Here’s the equation:
Robust regression techniques, on the other hand, aim to down-weight the impact of outliers
by assigning lower weights to these data points during the model fitting process. By giving
less weight to outliers, robust regression models can provide more accurate parameter
estimates and better predictions.
Polynomial regression ?
→ Polynomial Regression is a regression algorithm that models the relationship between a
dependent(y) and independent variable(x) as nth degree polynomial.
→ It is also called the special case of Multiple Linear Regression in ML. Because we add
some polynomial terms to the Multiple Linear regression equation to convert it into
Polynomial Regression.
→ It is a linear model with some modification in order to increase the accuracy.
→ If we apply a linear model on a linear dataset, then it provides us a good result as we have
seen in Simple Linear Regression, but if we apply the same model without any modification
on a non-linear dataset, then it will produce a drastic output. Due to which loss function will
increase, the error rate will be high, and accuracy will be decreased.

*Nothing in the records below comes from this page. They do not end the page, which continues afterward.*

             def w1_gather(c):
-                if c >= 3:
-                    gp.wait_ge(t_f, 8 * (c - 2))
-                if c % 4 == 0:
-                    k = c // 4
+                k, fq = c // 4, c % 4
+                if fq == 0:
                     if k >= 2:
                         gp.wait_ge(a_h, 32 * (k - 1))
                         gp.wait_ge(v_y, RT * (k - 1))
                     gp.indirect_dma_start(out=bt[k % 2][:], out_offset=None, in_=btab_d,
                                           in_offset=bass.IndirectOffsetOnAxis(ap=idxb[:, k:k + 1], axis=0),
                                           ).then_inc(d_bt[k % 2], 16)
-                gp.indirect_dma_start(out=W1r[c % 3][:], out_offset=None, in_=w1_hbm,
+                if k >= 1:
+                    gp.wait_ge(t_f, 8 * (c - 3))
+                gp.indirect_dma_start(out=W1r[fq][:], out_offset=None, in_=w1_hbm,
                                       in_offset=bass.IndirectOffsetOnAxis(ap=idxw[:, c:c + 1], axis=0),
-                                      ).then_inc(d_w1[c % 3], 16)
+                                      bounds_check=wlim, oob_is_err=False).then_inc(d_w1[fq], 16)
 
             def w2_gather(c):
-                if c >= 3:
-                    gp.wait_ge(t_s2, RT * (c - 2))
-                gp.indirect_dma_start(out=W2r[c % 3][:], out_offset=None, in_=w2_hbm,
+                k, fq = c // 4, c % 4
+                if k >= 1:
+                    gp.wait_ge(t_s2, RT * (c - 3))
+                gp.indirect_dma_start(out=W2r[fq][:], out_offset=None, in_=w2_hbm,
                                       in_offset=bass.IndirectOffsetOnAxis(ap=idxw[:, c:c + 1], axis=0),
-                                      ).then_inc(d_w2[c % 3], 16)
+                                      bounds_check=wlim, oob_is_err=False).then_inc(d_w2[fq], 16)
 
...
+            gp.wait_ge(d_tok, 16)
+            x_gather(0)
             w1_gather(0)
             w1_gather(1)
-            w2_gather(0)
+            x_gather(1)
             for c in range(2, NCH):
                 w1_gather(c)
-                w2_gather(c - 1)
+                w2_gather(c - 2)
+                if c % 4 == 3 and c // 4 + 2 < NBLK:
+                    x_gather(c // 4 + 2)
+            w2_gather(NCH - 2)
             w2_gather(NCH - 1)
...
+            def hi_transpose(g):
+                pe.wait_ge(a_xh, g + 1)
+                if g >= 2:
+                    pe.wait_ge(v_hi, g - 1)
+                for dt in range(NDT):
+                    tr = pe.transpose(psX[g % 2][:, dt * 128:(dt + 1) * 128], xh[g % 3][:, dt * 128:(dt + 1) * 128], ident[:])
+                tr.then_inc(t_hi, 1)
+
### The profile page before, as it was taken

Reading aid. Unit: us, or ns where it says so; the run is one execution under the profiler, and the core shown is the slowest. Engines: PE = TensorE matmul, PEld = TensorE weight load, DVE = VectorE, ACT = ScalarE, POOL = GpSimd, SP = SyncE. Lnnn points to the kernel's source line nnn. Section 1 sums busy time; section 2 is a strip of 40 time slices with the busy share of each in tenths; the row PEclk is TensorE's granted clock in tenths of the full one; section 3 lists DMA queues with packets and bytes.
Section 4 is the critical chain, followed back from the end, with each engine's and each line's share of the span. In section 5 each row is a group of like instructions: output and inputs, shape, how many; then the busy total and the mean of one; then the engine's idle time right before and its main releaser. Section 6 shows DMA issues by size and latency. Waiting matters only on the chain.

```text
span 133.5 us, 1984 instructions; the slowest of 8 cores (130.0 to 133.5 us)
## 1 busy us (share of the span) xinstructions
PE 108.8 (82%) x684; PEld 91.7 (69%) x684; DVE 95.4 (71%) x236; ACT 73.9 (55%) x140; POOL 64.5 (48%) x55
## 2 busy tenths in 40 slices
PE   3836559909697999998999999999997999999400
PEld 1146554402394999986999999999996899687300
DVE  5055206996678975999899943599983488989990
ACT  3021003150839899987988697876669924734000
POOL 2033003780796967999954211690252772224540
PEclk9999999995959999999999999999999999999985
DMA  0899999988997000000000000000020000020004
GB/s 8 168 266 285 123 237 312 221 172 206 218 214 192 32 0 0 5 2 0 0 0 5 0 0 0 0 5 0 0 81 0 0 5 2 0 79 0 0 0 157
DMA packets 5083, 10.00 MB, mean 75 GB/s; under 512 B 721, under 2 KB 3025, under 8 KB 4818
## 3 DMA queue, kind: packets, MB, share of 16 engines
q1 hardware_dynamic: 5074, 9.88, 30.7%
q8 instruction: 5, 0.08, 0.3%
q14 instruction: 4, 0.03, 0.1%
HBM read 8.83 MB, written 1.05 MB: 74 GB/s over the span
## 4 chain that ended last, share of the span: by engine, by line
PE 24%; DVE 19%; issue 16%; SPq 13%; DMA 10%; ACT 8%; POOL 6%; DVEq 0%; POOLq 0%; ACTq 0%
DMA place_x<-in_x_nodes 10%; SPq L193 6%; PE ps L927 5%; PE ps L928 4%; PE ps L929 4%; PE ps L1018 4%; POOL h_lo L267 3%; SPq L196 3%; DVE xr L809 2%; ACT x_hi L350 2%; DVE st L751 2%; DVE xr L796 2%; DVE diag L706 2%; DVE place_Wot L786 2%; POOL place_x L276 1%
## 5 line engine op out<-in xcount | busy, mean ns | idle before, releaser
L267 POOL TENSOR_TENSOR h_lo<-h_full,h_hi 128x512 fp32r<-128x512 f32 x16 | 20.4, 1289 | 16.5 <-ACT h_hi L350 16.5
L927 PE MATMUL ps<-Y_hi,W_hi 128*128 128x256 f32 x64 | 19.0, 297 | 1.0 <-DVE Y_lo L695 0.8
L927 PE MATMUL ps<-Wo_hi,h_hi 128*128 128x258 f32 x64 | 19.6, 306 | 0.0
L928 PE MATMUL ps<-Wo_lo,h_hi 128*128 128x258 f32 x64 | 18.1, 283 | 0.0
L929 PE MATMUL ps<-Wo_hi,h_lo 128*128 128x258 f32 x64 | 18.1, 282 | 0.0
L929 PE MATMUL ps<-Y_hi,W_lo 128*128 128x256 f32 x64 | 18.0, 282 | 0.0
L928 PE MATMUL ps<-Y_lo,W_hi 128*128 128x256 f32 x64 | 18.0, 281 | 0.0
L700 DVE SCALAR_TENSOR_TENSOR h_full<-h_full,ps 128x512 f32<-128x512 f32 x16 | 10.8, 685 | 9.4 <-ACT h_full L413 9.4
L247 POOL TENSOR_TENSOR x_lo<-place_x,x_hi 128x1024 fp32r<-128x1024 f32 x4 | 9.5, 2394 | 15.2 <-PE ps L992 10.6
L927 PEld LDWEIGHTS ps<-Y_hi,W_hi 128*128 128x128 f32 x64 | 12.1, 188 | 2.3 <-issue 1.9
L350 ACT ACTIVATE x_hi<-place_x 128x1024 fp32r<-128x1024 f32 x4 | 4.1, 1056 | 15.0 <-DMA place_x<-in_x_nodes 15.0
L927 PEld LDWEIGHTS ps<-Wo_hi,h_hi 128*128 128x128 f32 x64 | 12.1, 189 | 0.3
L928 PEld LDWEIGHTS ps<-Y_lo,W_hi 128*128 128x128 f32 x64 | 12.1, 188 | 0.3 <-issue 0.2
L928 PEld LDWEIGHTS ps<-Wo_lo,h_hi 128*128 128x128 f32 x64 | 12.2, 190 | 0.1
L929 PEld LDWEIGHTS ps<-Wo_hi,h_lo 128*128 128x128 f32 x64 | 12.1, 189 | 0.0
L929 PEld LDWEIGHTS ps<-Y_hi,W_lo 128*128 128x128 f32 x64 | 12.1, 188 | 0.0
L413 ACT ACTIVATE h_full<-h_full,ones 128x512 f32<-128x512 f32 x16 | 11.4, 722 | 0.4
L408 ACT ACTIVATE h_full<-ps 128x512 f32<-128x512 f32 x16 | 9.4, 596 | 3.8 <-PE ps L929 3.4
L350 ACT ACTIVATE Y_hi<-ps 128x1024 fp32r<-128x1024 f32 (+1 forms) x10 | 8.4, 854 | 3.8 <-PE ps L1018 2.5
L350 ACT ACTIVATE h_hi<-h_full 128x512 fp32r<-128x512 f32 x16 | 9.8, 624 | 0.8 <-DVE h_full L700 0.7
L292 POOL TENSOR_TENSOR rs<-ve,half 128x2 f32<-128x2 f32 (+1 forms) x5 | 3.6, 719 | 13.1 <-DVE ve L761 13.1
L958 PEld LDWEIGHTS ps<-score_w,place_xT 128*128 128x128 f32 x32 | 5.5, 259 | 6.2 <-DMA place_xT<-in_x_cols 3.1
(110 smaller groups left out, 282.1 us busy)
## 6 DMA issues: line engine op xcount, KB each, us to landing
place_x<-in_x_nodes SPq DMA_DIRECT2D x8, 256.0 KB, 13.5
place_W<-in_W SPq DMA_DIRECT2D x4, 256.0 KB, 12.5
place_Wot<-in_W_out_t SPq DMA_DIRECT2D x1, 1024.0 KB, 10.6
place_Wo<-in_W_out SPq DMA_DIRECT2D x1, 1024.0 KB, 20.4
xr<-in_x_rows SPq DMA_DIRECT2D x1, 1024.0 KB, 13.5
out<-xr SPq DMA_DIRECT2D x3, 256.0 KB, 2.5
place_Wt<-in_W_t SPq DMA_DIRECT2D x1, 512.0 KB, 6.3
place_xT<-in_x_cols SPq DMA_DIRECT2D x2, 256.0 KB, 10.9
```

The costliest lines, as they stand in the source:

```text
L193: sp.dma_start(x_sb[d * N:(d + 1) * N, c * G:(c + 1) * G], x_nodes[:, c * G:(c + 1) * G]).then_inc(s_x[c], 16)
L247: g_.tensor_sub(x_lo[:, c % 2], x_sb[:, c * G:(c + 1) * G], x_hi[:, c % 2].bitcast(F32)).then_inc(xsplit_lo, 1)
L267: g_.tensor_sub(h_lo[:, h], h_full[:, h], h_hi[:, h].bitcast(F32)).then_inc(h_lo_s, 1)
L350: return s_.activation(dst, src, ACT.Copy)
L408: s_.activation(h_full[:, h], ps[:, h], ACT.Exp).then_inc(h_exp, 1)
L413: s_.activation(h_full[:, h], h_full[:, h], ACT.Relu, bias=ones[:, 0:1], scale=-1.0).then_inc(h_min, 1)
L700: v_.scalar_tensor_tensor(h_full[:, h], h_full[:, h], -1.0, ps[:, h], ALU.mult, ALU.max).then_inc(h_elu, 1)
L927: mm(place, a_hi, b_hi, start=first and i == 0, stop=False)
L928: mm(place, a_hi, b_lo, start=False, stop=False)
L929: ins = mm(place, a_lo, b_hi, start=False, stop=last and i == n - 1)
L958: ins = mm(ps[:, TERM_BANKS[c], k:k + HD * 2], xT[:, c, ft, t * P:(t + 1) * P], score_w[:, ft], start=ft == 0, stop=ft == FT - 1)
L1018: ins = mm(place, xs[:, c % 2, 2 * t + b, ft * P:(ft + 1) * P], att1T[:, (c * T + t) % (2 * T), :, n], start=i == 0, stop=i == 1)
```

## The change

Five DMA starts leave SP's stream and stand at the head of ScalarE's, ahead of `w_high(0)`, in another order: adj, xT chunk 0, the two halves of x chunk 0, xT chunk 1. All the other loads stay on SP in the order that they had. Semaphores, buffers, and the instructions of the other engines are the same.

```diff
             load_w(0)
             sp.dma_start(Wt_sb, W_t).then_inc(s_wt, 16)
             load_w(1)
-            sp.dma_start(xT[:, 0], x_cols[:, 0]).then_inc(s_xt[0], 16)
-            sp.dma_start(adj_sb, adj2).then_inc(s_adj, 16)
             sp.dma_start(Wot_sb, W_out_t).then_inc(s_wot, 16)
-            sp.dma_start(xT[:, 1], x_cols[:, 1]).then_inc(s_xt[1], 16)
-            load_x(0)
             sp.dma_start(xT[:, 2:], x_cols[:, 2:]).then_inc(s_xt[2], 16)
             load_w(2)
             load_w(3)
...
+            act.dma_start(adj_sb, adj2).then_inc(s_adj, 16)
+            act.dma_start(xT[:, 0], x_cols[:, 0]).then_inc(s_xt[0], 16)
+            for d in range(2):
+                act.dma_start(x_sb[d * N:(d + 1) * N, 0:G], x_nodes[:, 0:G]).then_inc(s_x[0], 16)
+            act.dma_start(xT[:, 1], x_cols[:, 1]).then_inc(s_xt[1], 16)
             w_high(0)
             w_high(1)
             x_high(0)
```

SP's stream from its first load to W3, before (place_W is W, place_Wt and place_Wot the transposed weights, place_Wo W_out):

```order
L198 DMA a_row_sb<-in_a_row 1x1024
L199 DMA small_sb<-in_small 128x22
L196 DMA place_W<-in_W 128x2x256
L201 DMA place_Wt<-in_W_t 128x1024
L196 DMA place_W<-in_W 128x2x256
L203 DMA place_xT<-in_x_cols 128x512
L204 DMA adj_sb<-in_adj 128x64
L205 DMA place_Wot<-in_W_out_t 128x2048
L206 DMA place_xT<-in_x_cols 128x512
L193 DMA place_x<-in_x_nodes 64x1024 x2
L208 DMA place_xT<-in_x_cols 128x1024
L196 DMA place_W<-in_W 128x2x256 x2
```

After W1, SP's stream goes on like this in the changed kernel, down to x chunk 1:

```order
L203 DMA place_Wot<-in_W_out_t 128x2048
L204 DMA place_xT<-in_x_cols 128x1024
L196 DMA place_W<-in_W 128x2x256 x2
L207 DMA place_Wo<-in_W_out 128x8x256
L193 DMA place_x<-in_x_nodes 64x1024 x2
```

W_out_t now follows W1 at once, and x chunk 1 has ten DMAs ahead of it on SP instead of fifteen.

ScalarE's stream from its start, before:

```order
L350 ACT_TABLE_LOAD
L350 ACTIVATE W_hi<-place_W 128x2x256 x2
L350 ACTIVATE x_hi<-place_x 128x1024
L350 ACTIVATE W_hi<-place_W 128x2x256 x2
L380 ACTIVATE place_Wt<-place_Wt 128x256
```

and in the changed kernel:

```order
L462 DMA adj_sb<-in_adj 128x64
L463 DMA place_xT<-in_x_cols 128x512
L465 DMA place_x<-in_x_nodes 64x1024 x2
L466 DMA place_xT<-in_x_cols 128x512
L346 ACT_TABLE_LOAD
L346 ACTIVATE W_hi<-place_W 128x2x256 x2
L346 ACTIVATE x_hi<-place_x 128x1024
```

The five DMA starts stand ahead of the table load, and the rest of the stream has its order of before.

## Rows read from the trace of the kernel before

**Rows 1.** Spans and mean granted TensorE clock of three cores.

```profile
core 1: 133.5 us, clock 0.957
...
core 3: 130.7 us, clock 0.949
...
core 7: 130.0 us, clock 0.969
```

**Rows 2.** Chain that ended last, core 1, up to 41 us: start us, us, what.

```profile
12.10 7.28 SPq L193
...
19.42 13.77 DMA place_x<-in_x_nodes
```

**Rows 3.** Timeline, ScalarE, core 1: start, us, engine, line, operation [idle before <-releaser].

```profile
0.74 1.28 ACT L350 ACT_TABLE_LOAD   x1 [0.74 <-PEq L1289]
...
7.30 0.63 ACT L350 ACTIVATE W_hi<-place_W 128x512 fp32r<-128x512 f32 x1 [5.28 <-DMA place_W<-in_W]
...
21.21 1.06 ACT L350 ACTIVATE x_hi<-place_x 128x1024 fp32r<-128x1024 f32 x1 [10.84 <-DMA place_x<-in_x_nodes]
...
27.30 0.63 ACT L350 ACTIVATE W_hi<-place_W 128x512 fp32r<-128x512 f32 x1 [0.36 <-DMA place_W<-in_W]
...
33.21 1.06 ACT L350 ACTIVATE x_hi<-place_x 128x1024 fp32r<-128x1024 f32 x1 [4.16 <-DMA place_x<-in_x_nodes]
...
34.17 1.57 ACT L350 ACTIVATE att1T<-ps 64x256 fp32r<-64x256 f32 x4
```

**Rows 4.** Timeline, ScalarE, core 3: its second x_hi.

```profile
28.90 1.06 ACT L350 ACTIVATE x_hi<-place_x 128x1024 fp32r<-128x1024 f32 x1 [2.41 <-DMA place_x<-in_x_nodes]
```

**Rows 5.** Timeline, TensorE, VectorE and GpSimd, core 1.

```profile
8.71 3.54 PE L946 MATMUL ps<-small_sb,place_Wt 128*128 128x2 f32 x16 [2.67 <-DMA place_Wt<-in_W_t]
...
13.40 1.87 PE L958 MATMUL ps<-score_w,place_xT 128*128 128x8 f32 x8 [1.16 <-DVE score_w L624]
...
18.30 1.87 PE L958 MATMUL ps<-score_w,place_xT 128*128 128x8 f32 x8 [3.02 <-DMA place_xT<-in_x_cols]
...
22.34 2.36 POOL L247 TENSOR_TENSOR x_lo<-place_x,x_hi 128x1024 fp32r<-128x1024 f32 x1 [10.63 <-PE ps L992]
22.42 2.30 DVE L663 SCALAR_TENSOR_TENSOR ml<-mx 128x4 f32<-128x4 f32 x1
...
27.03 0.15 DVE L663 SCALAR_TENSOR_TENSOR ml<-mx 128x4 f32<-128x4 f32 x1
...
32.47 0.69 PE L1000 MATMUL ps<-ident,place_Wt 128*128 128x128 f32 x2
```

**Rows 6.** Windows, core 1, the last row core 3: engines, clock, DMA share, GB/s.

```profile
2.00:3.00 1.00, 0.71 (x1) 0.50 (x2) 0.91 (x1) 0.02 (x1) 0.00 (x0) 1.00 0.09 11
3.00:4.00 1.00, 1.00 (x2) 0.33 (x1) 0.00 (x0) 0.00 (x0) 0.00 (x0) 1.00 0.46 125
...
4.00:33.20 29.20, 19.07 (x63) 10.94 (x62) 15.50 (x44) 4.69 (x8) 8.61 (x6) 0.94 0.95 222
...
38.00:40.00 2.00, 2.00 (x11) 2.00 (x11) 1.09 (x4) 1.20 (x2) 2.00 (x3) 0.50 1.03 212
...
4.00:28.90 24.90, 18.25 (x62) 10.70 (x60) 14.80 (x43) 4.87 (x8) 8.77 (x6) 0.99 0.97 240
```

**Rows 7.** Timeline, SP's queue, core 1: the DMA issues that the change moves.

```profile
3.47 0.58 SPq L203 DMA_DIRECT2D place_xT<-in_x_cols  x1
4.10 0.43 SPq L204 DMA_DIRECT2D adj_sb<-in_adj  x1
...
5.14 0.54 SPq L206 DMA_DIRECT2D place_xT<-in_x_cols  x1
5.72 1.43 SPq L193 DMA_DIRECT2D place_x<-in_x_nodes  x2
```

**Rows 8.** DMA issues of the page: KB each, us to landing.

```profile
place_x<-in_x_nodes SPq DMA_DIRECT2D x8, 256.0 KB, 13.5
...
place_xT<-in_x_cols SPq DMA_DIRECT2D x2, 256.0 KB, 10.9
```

→ So for such cases, where data points are arranged in a non-linear fashion, we need the
Polynomial Regression model.
Isotonic regression ?
Isotonic regression is a regression technique in which the predictor variable is monotonically
related to the target variable. This means that as the value of the predictor variable increases,
the value of the target variable either increases or decreases in a consistent, non-oscillating
manner.
Mathematically, isotonic regression can be formulated as an optimization problem in which
the goal is to find a monotonic function that minimizes the sum of the squared errors between
the predicted and observed values of the target variable.
Applications of Isotonic Regression
Isotonic regression has a number of applications, including:
● Calibration of predicted probabilities: Isotonic regression can be used to adjust the
predicted probabilities produced by a classifier so that they are more accurately
calibrated to the true probabilities.
● Ordinal regression: Isotonic regression can be used to model ordinal variables, which
are variables that can be ranked in order (e.g., “low,” “medium,” and “high”).
● Non-parametric regression: Because isotonic regression does not make any
assumptions about the functional form of the relationship between the predictor and
target variables, it can be used as a non-parametric regression method.
● Imputing missing values: Isotonic regression can be used to impute missing values in
a dataset by predicting the missing values based on the surrounding non-missing
values.
● Outlier detection: Isotonic regression can be used to identify outliers in a dataset by
identifying points that are significantly different from the overall trend of the data.